Aparte de la soplona, un vigilante quedó muerto. Otros tres fueron heridos graves, mientras que cinco más se reportaron como heridos menos graves. Todas las bajas fueron ocasionadas por los disparos de Del Pino y de «El Gallego», pues Arjona recibió una herida grave al comienzo de la refriega y salió por el fondo de la fábrica, donde fue detenido.
Mientras tuvieron municiones aquellos dos bravos no dejaron de disparar. Policías y expertos se parapetaban tras los árboles y las columnas de las viviendas circundantes, sin atreverse a avanzar, temerosos de ser víctimas de «tantas balas como salían de la fábrica de medias». Y la verdad era que salían muchas balas, pese a que solo dos hombres se hallaban en el interior del inmueble. El veterano mambí y su compañero, para sembrar el desconcierto entre los policías y hacerles creer que en la casa había muchos hombres, disparaban dos veces por una ventana para enseguida trasladarse a otra y a otra más y repetir la misma operación. Hicieron creer así a los que los cercaban que el local de la fábrica de medias estaba lleno de hombres armados.
La resistencia, lamentablemente, no podía ser infinita. Tres horas después de iniciado el combate, los disparos de Del Pino y «El Gallego» se hicieron escasos y demorados, lo que hizo sospechar a los sitiadores que las municiones comenzaban a escasearles a los sitiados. Así ocurría, en efecto. Policías y expertos, con rifles y ametralladoras, arreciaron entonces su ataque contra el inmueble. Una lluvia de balas atravesó puertas y ventanas e impactó los cuerpos extenuados de Arturo del Pino y Felipe Cabezas, segando sus vidas de manera instantánea.
El prolongado silencio que siguió al ataque brutal hizo comprender a la fuerza represiva que ya no había nadie con vida o, al menos, en condiciones de resistir, en el interior del inmueble. Dos o tres de los más arrojados entre los atacantes se decidieron a entrar. Cuál no sería el asombro de aquellos hombres cuando vieron en el interior del amplio edificio solo dos cadáveres atravesados por un sinfín de balas. Parecía que una sonrisa de felicidad plegaba los labios de ambos hombres porque morir, como murieron, había sido para ellos motivo de satisfacción y gloria.
En el largo martirologio que generó la lucha contra Machado hay nombres muy conocidos y recordados. Juan M. González Rubiera era casi un niño cuando encontró la muerte. Alfredo López, el amigo de Mella, horcón de la Federación Obrera de La Habana, vivió sin miedo ante las amenazas que lo acompañaron hasta el final. Félix E. Alpízar, estudiante detenido en plena vía pública por el mismo jefe de la Policía Nacional, apareció cadáver, a la caída de la dictadura, en las caballerizas del castillo de Atarés. A los hermanos Valdés Daussá se les aplicó la ley de fuga en G y 25, en el Vedado. Pío Álvarez, herido a quemarropa en la cabeza, moría en medio de horribles dolores en el patio del Hospital de Emergencias sin que los expertos que allí lo condujeron permitieran que se le prestara asistencia médica…
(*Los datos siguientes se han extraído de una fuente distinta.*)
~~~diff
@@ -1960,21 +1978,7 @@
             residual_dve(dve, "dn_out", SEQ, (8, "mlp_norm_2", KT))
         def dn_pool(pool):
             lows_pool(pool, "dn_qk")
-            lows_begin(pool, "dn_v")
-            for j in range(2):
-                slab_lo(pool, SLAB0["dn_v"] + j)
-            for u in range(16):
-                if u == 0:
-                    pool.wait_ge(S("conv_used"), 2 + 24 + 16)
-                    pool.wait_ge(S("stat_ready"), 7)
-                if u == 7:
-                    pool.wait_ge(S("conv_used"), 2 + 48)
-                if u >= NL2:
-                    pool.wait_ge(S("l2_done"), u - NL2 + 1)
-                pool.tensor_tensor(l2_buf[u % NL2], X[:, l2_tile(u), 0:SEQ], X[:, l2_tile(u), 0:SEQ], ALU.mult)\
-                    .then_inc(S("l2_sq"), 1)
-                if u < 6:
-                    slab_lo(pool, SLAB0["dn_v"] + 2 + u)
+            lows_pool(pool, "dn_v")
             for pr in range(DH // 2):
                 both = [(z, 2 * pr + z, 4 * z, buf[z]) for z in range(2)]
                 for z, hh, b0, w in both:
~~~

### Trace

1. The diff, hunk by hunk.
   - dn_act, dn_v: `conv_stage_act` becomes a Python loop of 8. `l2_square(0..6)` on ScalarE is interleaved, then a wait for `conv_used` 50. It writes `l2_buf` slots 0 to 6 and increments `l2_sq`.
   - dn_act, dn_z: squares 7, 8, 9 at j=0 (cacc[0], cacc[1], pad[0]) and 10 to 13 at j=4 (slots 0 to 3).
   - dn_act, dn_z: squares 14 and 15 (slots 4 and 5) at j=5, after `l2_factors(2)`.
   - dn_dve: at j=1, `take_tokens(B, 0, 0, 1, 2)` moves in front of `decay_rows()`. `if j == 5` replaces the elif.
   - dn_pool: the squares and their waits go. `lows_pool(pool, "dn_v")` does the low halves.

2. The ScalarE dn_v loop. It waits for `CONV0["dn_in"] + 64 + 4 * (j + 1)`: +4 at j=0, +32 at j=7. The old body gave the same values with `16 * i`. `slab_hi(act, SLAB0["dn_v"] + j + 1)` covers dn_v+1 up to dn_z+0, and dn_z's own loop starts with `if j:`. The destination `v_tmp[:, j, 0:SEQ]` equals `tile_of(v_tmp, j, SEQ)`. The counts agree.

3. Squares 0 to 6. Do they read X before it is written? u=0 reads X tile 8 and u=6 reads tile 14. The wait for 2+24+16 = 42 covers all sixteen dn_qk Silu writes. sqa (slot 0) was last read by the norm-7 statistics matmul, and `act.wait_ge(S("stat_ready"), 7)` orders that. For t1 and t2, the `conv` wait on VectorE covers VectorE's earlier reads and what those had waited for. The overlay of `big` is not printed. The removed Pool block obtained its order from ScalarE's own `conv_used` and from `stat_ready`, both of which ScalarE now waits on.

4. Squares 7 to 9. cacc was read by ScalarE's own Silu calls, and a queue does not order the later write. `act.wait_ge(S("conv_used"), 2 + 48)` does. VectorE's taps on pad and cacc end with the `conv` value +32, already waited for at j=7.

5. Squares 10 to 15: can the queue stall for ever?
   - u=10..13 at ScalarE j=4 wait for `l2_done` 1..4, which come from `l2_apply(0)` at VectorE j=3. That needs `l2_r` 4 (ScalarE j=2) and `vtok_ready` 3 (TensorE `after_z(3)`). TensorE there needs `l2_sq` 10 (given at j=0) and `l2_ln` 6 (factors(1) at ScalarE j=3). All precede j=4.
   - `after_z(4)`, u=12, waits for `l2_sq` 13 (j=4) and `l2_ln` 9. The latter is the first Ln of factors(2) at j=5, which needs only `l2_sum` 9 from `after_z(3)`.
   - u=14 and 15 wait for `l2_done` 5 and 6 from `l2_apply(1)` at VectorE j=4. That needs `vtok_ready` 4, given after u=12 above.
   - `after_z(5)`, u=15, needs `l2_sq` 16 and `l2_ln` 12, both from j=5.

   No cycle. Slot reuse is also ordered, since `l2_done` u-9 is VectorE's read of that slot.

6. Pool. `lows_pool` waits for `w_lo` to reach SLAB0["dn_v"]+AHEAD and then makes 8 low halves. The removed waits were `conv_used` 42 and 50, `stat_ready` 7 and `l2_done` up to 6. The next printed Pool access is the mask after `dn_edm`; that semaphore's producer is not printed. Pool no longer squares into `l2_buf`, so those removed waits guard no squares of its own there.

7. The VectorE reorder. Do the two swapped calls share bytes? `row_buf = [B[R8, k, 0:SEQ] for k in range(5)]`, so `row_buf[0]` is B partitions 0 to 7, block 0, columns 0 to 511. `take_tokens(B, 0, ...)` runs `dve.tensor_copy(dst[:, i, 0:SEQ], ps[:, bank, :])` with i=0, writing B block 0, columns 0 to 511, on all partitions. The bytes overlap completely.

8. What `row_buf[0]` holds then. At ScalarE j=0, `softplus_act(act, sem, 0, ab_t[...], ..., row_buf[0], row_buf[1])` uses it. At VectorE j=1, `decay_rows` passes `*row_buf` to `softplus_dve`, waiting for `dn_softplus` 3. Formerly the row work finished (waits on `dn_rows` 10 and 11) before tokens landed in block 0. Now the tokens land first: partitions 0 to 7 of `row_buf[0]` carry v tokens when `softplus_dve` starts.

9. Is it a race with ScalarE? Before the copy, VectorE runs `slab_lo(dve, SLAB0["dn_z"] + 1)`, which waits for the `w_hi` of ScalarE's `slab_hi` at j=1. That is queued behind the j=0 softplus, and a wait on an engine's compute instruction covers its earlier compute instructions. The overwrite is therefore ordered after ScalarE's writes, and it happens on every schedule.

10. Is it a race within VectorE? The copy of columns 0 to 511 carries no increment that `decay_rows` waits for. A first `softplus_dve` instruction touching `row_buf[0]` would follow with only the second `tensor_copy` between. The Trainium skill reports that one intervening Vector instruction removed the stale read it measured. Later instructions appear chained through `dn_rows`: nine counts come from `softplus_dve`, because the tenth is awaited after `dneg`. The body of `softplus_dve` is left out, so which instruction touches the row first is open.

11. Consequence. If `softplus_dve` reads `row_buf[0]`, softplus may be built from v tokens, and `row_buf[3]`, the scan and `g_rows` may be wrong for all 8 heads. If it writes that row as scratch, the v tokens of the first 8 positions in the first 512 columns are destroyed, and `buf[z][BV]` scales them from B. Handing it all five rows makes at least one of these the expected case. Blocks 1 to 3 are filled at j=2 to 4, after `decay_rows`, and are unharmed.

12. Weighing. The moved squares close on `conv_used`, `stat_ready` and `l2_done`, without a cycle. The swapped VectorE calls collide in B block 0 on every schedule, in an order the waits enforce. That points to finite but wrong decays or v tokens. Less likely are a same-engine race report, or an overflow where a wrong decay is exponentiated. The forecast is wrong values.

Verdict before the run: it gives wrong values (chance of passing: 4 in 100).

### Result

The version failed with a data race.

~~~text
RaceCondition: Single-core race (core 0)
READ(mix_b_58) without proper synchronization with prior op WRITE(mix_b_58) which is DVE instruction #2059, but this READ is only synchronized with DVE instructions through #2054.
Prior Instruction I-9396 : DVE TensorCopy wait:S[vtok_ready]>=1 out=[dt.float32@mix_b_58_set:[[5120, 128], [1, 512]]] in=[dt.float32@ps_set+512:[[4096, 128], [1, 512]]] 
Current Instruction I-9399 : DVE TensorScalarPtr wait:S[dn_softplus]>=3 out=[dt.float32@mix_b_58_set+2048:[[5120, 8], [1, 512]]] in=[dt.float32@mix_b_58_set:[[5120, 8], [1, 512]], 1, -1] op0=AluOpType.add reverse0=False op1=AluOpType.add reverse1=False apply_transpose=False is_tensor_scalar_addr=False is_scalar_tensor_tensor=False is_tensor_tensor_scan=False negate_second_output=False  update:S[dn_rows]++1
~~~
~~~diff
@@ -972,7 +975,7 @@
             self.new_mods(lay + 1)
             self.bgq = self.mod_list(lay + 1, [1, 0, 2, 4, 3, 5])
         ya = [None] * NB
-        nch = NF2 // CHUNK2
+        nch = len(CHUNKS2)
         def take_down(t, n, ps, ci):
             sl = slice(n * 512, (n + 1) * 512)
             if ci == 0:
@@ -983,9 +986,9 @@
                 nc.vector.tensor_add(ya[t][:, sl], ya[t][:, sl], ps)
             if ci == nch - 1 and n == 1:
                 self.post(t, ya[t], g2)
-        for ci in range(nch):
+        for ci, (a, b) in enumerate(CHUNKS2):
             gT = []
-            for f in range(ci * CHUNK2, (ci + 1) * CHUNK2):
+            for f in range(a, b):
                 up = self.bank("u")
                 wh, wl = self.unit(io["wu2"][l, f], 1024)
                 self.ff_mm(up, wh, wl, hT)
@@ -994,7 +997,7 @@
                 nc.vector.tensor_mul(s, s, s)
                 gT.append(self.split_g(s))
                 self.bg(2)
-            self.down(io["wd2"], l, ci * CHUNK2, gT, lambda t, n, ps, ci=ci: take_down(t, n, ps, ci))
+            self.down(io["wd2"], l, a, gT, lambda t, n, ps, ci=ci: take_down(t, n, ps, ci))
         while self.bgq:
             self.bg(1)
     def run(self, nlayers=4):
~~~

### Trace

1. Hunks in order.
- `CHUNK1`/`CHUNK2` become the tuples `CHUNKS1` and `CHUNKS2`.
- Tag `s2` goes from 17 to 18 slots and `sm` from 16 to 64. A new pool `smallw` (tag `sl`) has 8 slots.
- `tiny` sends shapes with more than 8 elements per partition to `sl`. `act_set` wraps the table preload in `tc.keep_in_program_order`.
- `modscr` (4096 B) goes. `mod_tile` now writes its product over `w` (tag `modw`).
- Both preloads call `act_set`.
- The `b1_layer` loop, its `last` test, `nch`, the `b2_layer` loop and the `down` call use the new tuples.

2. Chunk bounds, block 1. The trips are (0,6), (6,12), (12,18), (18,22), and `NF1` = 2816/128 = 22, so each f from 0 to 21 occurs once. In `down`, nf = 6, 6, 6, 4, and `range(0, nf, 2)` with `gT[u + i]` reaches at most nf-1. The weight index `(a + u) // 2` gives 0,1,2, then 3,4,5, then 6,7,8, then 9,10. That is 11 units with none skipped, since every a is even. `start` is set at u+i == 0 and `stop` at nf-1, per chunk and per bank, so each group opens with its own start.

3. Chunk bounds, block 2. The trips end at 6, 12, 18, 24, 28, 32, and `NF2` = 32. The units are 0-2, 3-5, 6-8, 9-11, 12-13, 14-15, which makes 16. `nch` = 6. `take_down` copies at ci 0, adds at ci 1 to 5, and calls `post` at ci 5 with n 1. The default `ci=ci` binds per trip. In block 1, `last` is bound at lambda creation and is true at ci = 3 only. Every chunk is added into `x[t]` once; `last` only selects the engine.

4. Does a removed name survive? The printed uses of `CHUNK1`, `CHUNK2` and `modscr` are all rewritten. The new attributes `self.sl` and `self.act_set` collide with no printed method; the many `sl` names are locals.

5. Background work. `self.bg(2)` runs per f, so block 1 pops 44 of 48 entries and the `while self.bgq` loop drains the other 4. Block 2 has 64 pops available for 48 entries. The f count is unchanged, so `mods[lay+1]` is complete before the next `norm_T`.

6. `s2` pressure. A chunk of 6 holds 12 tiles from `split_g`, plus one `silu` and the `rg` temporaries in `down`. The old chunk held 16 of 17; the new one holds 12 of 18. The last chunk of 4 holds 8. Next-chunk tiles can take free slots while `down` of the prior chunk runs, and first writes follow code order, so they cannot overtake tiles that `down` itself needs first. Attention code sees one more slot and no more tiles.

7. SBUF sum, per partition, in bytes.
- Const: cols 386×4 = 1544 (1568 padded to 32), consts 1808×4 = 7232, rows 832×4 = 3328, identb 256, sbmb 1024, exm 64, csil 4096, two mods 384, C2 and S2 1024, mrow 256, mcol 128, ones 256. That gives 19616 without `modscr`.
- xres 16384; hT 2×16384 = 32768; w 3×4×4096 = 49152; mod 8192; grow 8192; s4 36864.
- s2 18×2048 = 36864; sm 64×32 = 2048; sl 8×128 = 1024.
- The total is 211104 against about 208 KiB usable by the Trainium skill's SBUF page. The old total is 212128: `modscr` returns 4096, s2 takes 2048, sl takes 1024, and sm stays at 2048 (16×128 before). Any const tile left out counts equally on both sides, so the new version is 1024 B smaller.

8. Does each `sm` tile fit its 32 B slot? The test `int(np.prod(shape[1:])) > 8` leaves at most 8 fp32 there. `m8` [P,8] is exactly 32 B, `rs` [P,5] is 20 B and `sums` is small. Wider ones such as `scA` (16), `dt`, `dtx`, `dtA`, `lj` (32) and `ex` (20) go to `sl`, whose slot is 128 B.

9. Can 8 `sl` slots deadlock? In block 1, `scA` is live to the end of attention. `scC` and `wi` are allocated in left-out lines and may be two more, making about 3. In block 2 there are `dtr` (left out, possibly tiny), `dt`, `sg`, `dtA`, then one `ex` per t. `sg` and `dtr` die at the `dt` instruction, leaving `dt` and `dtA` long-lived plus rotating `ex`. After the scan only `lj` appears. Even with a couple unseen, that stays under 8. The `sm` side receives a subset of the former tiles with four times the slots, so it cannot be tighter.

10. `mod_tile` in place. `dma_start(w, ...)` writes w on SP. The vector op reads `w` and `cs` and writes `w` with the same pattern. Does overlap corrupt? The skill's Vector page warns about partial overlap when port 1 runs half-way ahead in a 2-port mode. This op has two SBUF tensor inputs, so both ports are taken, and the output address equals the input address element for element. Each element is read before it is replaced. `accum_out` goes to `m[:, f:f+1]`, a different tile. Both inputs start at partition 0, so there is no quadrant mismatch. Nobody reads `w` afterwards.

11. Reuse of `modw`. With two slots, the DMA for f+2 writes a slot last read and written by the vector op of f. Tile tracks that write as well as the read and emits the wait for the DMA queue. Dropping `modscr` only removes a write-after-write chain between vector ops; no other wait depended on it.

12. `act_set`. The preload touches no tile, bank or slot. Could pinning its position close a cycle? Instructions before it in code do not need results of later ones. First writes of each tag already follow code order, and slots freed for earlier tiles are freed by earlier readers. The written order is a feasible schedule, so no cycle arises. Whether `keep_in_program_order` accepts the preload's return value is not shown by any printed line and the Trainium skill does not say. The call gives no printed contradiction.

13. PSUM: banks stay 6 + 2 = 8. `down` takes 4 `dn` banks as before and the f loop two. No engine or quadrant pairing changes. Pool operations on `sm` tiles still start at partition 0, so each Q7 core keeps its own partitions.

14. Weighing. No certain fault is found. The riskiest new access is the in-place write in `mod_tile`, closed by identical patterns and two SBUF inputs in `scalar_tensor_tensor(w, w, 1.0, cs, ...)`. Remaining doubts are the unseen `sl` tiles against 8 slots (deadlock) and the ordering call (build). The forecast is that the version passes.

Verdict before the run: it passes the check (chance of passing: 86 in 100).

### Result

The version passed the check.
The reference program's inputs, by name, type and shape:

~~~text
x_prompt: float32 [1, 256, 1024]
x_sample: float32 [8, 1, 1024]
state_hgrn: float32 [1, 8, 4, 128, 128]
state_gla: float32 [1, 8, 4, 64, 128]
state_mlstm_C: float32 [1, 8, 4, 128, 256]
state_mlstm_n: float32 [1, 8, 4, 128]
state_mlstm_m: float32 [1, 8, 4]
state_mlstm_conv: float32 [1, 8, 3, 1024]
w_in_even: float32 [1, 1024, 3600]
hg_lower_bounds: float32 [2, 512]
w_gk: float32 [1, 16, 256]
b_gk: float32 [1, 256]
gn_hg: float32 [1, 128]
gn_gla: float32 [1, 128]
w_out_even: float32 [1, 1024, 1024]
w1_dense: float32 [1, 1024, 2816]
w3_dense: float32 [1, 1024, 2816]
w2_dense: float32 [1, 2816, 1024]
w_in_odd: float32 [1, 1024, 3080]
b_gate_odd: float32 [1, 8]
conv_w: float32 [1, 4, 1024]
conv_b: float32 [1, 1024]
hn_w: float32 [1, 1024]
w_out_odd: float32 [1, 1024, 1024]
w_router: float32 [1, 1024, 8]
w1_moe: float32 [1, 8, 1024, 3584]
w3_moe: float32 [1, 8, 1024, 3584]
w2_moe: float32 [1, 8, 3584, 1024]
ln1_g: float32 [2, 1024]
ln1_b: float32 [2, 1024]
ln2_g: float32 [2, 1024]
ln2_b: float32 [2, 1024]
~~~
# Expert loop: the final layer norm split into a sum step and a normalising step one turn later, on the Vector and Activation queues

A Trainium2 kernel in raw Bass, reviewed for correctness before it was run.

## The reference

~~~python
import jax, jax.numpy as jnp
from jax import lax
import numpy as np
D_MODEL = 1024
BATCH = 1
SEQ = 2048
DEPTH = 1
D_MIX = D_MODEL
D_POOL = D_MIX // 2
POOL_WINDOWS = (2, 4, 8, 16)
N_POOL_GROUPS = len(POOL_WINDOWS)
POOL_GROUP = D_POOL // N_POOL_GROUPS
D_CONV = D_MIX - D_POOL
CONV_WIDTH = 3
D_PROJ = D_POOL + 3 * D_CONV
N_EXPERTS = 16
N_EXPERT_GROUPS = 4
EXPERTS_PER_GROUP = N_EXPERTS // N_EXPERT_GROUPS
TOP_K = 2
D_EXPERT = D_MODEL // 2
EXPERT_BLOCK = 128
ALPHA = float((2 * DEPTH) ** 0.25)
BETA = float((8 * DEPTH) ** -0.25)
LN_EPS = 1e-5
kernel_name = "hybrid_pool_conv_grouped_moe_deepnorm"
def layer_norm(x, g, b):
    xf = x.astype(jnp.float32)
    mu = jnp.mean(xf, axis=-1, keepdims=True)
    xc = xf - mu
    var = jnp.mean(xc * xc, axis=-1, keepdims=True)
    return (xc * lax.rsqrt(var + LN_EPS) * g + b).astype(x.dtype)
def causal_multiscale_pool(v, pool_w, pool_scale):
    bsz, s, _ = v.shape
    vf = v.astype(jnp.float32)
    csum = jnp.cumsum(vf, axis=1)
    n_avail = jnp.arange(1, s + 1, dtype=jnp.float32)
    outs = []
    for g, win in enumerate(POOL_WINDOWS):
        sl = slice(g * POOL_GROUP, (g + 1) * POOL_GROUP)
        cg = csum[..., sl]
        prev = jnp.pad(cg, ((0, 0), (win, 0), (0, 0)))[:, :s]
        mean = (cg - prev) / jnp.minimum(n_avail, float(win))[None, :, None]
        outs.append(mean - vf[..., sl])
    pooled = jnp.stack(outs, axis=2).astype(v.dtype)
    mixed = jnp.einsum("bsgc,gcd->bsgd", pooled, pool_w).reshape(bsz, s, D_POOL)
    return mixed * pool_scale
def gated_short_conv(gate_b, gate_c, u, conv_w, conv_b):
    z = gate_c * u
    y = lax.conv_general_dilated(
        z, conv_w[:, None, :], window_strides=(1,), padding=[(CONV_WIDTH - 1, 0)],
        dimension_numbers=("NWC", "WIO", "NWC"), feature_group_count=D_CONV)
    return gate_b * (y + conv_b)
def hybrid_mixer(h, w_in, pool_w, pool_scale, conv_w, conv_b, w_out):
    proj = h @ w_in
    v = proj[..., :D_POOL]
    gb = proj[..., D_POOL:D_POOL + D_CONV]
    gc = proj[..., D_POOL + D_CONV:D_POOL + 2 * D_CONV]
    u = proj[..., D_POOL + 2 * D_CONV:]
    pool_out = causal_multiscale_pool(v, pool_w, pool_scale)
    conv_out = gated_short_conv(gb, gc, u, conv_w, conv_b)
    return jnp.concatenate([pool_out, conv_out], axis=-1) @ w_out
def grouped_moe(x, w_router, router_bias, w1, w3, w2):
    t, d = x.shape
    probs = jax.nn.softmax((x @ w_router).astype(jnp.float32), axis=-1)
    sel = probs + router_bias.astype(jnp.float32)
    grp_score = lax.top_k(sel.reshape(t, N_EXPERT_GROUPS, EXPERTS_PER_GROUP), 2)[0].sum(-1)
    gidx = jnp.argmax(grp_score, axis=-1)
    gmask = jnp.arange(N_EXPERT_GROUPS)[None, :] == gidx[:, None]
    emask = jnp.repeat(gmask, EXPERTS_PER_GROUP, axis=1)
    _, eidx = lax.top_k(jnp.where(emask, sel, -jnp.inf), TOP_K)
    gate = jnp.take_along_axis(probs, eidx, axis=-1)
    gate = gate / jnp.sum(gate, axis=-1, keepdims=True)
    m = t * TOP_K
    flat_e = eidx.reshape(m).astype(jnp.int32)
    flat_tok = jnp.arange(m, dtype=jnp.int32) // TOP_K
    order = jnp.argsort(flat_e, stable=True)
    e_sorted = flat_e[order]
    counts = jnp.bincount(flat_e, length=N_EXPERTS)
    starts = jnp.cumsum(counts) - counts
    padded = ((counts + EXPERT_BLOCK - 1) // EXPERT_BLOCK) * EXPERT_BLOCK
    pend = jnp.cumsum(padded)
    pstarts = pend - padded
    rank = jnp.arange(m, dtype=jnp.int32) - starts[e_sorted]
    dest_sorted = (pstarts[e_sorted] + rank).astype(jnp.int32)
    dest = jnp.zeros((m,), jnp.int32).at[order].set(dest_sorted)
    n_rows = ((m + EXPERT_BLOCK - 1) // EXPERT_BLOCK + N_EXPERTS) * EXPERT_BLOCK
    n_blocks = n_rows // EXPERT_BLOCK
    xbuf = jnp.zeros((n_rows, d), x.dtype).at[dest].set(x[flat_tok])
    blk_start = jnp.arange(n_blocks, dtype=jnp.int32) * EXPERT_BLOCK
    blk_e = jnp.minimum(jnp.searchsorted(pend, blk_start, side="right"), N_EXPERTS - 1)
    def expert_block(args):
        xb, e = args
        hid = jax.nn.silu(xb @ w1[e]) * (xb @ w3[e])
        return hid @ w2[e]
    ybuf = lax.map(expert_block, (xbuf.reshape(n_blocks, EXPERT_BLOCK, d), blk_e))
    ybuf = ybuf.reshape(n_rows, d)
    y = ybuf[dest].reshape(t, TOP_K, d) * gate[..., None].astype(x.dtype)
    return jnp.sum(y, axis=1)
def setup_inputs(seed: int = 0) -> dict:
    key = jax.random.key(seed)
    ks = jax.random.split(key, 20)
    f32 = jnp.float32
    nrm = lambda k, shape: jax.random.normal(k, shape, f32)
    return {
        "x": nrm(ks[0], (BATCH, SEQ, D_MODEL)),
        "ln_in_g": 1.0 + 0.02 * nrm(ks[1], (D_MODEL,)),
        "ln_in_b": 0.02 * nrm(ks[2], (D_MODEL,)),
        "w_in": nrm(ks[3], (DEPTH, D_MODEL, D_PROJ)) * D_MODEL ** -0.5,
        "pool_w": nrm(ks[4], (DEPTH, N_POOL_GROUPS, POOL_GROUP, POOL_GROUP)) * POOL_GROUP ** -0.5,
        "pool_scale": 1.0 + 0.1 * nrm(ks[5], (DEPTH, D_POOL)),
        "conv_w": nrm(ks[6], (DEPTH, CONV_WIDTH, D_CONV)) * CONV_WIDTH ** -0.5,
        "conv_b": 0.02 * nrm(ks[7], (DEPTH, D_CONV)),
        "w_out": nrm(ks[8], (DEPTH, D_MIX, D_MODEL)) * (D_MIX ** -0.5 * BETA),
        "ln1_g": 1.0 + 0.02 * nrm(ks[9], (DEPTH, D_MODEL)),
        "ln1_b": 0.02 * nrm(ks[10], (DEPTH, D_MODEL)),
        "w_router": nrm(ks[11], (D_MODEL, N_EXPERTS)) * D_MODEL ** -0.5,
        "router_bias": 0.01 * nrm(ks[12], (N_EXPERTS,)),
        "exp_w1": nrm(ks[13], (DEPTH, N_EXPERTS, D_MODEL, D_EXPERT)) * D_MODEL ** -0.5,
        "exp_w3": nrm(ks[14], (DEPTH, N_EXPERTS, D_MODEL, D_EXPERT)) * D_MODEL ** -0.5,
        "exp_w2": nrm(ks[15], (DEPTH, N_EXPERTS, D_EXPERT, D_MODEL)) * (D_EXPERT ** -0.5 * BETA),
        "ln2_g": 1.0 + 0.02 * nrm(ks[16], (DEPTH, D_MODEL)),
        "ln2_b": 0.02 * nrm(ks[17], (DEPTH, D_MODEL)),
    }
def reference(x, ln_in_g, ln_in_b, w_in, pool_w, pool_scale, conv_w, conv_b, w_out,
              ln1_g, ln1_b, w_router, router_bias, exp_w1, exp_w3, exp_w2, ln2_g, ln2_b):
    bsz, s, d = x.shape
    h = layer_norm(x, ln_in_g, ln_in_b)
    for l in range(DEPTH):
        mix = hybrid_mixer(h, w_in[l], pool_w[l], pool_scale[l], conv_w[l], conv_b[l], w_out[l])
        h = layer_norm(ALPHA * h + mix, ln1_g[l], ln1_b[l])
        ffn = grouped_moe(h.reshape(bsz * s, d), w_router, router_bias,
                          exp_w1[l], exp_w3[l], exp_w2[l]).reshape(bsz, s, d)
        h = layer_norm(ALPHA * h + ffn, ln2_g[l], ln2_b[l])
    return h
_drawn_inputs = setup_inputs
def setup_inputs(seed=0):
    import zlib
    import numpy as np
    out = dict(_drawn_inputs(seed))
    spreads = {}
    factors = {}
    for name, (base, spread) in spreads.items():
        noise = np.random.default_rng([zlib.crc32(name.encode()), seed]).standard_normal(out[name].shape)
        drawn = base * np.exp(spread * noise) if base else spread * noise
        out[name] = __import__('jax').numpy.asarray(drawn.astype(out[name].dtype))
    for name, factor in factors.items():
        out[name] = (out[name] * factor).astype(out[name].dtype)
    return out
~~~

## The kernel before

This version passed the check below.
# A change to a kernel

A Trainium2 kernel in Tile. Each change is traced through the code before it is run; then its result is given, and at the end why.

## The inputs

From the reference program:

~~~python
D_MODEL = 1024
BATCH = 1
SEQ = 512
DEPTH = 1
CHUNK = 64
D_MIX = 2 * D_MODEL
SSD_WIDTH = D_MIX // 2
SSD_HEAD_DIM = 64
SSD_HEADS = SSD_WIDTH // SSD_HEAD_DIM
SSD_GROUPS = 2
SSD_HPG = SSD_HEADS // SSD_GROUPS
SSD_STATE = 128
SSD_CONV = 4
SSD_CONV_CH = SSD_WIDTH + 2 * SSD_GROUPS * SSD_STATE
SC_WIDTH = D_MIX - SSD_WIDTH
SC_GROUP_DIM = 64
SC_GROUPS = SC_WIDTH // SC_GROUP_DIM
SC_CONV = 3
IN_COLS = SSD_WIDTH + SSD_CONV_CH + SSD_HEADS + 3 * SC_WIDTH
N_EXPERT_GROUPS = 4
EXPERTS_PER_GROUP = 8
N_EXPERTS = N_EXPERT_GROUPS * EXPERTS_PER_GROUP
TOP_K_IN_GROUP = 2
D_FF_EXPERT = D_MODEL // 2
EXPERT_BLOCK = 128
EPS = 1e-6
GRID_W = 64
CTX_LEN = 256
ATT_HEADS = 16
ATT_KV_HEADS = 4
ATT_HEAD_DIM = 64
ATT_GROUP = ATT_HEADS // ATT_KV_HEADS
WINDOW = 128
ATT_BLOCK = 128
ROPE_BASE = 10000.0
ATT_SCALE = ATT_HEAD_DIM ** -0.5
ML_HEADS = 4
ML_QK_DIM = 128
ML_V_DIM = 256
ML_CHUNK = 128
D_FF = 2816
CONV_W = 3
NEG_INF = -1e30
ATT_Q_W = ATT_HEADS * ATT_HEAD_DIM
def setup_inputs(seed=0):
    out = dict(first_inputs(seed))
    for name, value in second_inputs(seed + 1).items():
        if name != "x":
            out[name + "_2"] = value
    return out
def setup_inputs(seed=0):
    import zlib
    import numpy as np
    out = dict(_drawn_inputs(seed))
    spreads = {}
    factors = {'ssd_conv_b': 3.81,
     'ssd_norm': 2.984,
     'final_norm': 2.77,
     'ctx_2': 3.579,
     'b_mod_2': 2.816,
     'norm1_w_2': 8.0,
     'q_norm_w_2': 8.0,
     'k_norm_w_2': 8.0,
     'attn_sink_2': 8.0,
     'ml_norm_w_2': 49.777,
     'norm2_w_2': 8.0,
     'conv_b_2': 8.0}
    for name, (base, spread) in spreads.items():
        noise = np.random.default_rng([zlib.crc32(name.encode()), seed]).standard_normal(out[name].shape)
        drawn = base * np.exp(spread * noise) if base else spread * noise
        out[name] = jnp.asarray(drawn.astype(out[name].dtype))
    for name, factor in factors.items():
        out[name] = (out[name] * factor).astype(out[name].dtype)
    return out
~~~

Las fuerzas represivas machadistas no se detenían ante nada. Su última «hazaña» en La Habana fue el asesinato de un mendigo. Regresaba a su buhardilla Manuel García González con un cartucho de comida en las manos cuando caía acribillado a balazos en la esquina de Valle y Pasaje Upmann. Ese mismo día una bomba había explotado en la calle Mazón y la policía buscaba al «bombero», aun cuando sabía que los autores del hecho habían sido los mismos porristas, interesados en provocar desórdenes para seguir cobrando sus servicios y asesinar a mansalva. Fue así que aquella tarde le tocó perder a un joven hambriento y desocupado, totalmente ajeno a la política.